CHP İzmir Milletvekili ve TBMM KİT Komisyonu üyesi Av. Sevda Erdan Kılıç, “infaz düzenlemesinden sonra mahkumların cezaevlerinden tahliye sürecinde salgına karşı önlem alınıp alınmaması ile koronavirüs nedeniyle cezaevlerindeki ölümleri” Meclis gündemine taşıdı.
Av. Kılıç, konuyla ilgili Adalet Bakanı Abdulhamit Gül’ün yanıtlaması istemiyle TBMM Başkanlığı’na soru önergesi sundu.
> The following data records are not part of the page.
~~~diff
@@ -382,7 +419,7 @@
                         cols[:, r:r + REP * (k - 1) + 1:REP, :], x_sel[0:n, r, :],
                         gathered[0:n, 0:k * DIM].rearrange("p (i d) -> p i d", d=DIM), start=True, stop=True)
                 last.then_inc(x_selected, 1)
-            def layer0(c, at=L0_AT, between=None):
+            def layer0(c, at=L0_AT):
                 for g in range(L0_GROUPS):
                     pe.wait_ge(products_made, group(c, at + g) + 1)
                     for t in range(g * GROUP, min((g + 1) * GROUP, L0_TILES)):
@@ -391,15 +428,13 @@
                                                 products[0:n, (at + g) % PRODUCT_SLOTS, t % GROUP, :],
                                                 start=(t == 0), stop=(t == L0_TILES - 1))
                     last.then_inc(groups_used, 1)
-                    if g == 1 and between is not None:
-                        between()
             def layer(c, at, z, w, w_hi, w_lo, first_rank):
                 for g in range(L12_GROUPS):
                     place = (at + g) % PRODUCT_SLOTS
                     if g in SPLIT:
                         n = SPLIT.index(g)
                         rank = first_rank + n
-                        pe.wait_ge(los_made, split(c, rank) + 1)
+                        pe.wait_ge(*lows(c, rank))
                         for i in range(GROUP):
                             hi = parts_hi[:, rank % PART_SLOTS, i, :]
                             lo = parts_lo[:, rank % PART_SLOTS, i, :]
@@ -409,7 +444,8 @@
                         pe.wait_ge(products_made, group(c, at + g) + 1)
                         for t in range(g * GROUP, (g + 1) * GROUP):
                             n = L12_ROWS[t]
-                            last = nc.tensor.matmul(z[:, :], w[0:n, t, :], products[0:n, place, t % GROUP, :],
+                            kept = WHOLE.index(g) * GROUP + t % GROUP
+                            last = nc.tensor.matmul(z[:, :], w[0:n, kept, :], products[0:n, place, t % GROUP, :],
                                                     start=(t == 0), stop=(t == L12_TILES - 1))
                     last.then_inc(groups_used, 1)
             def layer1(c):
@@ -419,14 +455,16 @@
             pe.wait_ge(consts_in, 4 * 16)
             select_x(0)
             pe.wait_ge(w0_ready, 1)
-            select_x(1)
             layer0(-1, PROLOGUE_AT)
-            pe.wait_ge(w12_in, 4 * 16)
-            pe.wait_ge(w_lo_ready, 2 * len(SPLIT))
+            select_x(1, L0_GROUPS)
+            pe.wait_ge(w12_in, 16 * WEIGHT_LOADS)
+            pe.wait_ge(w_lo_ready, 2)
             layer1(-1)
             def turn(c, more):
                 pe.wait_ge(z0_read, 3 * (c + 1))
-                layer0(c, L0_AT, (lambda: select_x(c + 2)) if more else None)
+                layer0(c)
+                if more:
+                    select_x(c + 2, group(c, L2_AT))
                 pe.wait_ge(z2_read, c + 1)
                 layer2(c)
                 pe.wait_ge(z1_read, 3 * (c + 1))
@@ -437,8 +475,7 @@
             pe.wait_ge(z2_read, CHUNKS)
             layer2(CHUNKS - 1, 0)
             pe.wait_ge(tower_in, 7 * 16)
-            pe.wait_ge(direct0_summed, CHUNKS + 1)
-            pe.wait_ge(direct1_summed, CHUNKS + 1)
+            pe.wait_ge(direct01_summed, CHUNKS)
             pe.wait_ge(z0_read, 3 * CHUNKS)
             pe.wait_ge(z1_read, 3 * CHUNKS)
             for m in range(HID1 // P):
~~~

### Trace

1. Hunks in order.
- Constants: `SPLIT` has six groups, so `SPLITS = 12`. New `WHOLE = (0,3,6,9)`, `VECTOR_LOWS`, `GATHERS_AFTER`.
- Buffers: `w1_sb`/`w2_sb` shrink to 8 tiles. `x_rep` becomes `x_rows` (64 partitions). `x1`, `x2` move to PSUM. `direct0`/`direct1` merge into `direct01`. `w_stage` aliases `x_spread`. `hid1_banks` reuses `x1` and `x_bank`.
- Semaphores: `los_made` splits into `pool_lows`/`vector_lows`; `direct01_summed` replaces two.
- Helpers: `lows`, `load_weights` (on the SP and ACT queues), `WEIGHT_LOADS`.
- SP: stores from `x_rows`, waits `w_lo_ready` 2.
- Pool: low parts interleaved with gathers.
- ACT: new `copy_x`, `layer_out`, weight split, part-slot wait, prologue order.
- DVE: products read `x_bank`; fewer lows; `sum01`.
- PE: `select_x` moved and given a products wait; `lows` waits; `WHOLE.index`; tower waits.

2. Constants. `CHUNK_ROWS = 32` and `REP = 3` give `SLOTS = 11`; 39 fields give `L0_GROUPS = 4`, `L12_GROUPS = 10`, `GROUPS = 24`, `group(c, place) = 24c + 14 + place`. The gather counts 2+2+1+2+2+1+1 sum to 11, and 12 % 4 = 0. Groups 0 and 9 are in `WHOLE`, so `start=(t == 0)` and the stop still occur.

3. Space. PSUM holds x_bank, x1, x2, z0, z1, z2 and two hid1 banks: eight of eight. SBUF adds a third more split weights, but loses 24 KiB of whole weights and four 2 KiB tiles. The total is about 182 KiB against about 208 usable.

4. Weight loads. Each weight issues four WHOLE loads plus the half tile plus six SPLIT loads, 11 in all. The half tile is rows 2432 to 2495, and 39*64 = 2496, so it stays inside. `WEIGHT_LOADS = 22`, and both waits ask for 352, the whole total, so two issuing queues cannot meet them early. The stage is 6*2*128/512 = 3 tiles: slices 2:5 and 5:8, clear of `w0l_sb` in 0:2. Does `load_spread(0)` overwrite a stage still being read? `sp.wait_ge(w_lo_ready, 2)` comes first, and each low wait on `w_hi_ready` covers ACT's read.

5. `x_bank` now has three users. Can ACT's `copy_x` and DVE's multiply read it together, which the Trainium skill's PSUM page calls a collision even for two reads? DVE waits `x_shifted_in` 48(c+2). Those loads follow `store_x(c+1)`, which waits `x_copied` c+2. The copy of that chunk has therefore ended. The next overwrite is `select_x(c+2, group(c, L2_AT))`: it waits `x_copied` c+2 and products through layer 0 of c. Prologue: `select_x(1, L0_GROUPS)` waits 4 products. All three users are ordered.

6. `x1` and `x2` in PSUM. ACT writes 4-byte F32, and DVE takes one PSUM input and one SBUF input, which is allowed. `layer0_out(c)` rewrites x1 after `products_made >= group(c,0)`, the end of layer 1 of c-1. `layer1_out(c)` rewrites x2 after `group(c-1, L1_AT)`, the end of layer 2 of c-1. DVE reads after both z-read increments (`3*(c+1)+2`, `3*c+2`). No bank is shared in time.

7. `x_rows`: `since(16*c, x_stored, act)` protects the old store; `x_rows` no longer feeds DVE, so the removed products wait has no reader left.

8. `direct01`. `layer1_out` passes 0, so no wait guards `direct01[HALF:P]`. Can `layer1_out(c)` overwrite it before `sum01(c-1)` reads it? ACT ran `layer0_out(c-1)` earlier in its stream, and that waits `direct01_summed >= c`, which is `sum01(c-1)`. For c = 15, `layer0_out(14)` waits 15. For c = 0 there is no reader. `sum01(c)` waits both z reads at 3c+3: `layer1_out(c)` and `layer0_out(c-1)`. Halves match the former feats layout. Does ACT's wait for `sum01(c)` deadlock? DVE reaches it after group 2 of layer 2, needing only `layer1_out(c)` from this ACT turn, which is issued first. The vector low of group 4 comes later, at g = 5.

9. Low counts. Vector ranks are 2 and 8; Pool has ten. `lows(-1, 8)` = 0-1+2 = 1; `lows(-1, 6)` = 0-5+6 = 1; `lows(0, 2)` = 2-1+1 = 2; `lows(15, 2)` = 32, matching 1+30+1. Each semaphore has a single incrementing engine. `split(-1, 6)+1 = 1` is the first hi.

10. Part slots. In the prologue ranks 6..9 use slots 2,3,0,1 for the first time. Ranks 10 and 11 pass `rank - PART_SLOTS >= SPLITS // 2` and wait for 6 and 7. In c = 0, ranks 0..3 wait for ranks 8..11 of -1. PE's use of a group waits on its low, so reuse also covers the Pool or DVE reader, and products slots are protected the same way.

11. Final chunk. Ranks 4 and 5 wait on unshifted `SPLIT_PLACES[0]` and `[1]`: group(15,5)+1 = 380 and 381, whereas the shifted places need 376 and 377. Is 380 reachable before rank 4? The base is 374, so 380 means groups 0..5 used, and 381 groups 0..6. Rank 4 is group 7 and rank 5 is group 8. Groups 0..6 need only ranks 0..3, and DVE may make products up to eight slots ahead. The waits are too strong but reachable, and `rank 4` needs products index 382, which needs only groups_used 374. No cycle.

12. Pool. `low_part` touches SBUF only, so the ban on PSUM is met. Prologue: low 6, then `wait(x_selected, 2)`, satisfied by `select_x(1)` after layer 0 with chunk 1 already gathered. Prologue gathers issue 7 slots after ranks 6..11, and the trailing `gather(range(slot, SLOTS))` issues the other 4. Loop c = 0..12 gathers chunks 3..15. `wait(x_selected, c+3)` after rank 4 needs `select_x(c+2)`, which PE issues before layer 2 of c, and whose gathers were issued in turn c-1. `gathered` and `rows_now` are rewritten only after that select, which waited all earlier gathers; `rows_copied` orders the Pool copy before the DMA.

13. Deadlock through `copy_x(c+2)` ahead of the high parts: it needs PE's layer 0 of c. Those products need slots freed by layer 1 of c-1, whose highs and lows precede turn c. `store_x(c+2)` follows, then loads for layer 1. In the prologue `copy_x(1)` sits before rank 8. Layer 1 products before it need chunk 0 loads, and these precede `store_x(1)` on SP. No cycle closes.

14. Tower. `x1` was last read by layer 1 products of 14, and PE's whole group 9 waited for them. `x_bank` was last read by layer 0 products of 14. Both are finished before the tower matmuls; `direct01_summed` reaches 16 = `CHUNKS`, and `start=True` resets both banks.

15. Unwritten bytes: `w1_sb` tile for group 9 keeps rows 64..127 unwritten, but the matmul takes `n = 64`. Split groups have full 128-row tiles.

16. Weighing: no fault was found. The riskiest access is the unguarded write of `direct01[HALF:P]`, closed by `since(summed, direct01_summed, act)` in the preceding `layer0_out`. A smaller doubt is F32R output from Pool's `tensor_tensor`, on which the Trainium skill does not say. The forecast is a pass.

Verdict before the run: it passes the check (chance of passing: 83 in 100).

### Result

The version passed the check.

Tüm dünyada olduğu gibi Türkiye’de de COVID-19 salgınından dolayı birçok yurttaşın hayatını kaybettiğini belirten Av. Sevda Erdan Kılıç, devletin gerekli tedbirler alınması; ulusal ölçekte bir dizi önlemler açıklayıp bu salgının önüne geçebilmek adına sokağa çıkma yasakları, şehirler arası giriş çıkışların izne bağlanması, eğlence mekanlarının ve kafelerin kapatılması gibi yeterli olmayan bir dizi önlem aldığını kaydetti. Av. Kılıç, iktidarın Korona virüs ile mücadele etmek yerine enerjisini; CHP'li belediyelerin sosyal yardım kampanyalarını engellemek, aş evlerini kapatmak, Adana Büyükşehir Belediyesi'nin yaptığı sahra hastanesini kapatmak ve halka bedava ekmek dağıtan belediyelerin yaptığı güzel işleri engellemeye çalışmaya harcadığını belirtti.
“CEZAEVİNDE BİR MAHKUMUN, GEREKLİ ÖNLEMLER ALINMADAN VİRÜSTEN DOLAYI HAYATINI KAYBETMESİ BİR CİNAYETTİR”
CHP’li Av. Kılıç, cezaevlerindeki mahkumların yaşamından devletin sorumlu olduğunu ifade ederek, şunları kaydetti:
“Ancak bu yaşanan son süreçte, devletin bu sorumluluğunu yerine getirmediğini görmekteyiz. Ülke çapındaki bazı cezaevlerinde, korona virüsten dolayı bazı mahkumlar hayatlarını kaybetmiştir. Hatta bazılarında hasta oldukları ve hastaneye kaldırılmaları, ailelerine bile haber verilmeden gerçekleştirilmiştir.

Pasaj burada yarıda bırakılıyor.